SET function

The SET aggregation function takes a single-assign attribute and constructs a set of all of the (non-NULL) values from that attribute.

Single-assign attributes have non-set data types (such as mdex:long). So the SET function takes a non-set data type attribute and produces a set data type result (for example, mdex:long-set).

The SET function's behavior is as follows:
  • All NULL values are discarded. This means that if there are two non-NULL values for an attribute and one NULL value, then only the two non-NULL values are returned.
  • If an attribute has no non-NULL values, then the empty set is returned.
  • Duplicate values in an attribute are discarded. For example, if three records all have a WineType=Red assignment and two of them have Price=14.95 assignments (the third having Price=21.95), then only two Price values (one 14.95 and one 21.95) will be returned for the Red set.
  • String values are case-sensitive. Therefore, the string value "Merlot" is distinct from the string value "merlot", which means that they are not duplicate values.
  • The order of the values within a set is unspecified and unobservable.

The resulting set will have a set data type (such as mdex:double-set). All subsequent operations on it must follow the rules for sets.

The SET function is available in one-argument and two-argument versions, as described below.
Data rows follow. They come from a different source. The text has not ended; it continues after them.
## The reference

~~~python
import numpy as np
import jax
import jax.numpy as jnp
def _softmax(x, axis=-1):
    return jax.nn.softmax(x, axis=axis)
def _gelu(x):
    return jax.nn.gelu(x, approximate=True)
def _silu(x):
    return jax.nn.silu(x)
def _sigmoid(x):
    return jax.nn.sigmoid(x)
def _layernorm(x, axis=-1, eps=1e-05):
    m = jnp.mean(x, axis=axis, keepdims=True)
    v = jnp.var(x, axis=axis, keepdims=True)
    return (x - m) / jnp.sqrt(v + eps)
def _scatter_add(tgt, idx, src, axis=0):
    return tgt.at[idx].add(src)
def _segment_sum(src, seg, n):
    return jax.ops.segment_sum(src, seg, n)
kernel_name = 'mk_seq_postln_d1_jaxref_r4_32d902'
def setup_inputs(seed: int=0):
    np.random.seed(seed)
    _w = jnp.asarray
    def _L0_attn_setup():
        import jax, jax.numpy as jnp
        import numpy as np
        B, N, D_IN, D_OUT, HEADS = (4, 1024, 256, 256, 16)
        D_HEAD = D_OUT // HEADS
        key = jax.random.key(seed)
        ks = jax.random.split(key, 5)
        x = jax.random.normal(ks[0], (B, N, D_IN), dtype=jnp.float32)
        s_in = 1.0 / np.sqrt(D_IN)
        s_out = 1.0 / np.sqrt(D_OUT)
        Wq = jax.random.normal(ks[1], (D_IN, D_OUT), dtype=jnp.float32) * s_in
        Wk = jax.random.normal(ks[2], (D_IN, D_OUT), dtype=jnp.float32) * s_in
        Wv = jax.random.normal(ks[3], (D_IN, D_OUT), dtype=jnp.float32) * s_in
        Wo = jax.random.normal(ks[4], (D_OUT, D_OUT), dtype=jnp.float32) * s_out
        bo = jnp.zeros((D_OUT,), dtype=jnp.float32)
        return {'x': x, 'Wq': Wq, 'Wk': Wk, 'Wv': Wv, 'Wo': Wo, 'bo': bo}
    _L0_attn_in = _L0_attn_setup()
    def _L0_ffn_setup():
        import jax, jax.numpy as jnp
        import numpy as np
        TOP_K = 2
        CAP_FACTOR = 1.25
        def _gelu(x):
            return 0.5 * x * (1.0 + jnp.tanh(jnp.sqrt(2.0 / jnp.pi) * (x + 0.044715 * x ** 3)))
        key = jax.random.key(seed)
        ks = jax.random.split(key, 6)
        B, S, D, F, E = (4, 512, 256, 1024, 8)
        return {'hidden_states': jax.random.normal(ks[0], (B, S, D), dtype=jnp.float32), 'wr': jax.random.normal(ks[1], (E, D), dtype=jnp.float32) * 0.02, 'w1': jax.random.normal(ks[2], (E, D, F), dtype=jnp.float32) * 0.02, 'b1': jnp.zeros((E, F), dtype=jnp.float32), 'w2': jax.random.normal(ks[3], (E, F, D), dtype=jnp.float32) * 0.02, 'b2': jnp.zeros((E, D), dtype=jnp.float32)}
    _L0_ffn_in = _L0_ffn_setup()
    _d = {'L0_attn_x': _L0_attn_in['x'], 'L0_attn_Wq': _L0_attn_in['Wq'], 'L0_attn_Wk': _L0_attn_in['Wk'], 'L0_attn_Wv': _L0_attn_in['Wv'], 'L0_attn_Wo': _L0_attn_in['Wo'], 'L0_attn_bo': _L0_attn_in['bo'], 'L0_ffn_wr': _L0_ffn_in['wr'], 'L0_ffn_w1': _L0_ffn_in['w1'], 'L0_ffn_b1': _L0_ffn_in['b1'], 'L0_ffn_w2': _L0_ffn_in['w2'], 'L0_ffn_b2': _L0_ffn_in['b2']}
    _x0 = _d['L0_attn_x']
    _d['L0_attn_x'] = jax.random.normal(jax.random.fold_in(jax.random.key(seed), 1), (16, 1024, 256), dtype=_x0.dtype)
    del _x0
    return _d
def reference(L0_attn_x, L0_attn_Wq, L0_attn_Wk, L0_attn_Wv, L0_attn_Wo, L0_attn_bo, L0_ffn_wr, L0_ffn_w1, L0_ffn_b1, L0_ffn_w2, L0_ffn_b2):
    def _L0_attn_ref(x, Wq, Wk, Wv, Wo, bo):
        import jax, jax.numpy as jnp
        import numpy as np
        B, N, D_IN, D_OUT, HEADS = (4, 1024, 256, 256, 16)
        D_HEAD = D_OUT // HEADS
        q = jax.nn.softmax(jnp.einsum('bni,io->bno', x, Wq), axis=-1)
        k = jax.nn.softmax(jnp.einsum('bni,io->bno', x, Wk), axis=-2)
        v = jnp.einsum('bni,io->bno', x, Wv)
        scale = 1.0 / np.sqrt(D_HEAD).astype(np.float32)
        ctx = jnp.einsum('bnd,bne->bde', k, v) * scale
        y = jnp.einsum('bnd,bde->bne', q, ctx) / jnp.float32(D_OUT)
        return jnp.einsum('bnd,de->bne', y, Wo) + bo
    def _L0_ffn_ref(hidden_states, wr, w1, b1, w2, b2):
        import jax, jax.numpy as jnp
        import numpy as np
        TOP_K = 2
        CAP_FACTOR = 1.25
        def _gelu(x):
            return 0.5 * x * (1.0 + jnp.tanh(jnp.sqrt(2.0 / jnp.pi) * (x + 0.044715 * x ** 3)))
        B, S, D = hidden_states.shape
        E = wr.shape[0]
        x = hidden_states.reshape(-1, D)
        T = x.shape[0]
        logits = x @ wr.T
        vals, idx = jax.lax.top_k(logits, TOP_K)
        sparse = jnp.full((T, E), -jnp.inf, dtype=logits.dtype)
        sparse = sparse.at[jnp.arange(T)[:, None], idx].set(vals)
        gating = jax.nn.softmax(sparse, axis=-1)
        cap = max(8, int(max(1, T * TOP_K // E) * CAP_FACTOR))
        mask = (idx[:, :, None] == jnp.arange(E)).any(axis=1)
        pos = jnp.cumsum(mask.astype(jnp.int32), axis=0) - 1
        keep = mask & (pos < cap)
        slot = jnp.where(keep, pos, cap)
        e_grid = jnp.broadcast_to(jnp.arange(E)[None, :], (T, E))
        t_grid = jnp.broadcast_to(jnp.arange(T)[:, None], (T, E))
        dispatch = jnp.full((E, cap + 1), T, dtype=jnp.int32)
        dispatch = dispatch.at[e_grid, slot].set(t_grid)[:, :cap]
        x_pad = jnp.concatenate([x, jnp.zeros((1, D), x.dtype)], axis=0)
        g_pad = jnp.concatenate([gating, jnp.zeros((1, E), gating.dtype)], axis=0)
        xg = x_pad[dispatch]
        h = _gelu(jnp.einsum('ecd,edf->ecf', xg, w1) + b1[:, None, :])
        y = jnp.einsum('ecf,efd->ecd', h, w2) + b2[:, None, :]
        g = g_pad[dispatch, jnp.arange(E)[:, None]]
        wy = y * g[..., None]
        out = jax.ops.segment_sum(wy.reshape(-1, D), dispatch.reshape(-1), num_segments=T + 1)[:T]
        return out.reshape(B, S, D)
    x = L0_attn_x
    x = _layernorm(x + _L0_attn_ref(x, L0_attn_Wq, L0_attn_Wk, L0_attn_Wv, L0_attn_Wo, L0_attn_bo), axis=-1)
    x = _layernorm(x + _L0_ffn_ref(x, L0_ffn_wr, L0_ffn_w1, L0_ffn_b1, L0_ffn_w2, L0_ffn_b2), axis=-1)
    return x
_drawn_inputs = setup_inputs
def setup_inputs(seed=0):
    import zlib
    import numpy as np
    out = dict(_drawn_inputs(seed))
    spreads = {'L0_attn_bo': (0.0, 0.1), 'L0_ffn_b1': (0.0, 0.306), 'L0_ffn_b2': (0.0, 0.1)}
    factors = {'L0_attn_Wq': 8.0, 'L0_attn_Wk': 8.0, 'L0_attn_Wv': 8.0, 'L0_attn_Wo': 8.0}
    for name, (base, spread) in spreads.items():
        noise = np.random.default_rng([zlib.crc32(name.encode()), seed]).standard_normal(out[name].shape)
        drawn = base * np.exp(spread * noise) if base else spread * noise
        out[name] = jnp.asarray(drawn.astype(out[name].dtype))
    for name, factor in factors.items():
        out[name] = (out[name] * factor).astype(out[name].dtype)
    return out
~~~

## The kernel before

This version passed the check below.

This function can be used only in SELECT clauses.

SET one-argument version

The syntax of the one-argument version of the SET function is:
SET(<single-assign_attribute>)
where the data type of the attribute must be a non-set data type (such as mdex:double for a single-assign double attribute).
In this example, Price is a single-assign double attribute:
RETURN results AS
SELECT
  SET(Price) AS prices
FROM WineState
GROUP BY WineType
ORDER BY WineType
The result of this statement might be:
WineType             prices
---------------------------------------------------------------
| Blanc de Noirs | { 16.99 }                                  |
| Bordeaux       | { 21.99 }                                  |
| Brut           | { 22.99, 23.99 }                           |
| Chardonnay     | { 17.95, 34.95 }                           |
| Merlot         | { 25.99 }                                  |
| Pinot Noir     | { 14.99 }                                  |
| Red            | { 12.99, 13.95, 17.5, 18.99, 21.99, 9.99 } |
| White          | { 20.99, 32.99, 43.99 }                    |
| Zinfandel      | { }                                        |
---------------------------------------------------------------

In the results, note that Zinfandel has an empty set because Zinfandel does not have a Price attribute assignment.

SET two-argument version

For situations where the result of the SET aggregator can be extremely large (causing the Dgraph to consume excessive memory), a two-argument form of the aggregator is provided to limit the set size.

The syntax of the two-argument version of the SET function is:
SET(<single-assign_attribute>, <max-size>)
where:
  • single-assign_attribute is an attribute whose data type is a non-set data type (such as mdex:string for a single-assign string attribute).
  • max-size is an integer that specifies the maximum size of the set. If max-size is less than the number of elements in the set, The Dgraph arbitrarily chooses which elements to discard; this choice is stable across multiple executions of the query. If max-size is 0 (zero) or a negative number, SET always returns the empty set.
Note that max-size must be an integer literal:
SET(Price, 3) is valid.

SET(Price, x) is not valid, even if x is an integer.
This sample query is the same as the one-argument example, except that the query limits the sets to a maximum of two elements:
RETURN results AS
SELECT
  SET(Price, 2) AS prices
FROM WineState
GROUP BY WineType
ORDER BY WineType
The result of this statement might be:
WineType             prices
-------------------------------------
| Blanc de Noirs | { 16.99 }        |
| Bordeaux       | { 21.99 }        |
| Brut           | { 22.99, 23.99 } |
| Chardonnay     | { 17.95, 34.95 } |
| Merlot         | { 25.99 }        |
| Pinot Noir     | { 14.99 }        |
| Red            | { 12.99, 9.99 }  |
| White          | { 20.99, 32.99 } |
| Zinfandel      | { }              |
-------------------------------------

In the results, note that Red set now has two elements, while it had six elements with the one-argument SET version. Likewise with the White set, which previously had three elements.

Data type errors

When working with the SET function, keep in mind that its resulting sets are of the set data types, such as a mdex:double-set data type.

For example, assume that Price is a multi-assign double attribute. This incorrect example:
RETURN results AS
SELECT SET(Price) AS prices
FROM WineState
GROUP BY WineType
HAVING prices > 10
will throw this error:
In statement "results": In HAVING clause: Cannot compare mdex:double-set and mdex:long

The reason for the error is that the "prices" set is of type mdex:double-set and it is being compared to the number 10 (which is an mdex:double type).

The query should therefore be corrected to something like this:
RETURN results AS
SELECT SET(Price) AS prices
FROM WineState
GROUP BY WineType
HAVING SOME x IN prices SATISFIES (x > 10)

In this example, the SATISFIES expression allows you to make a numerical comparison.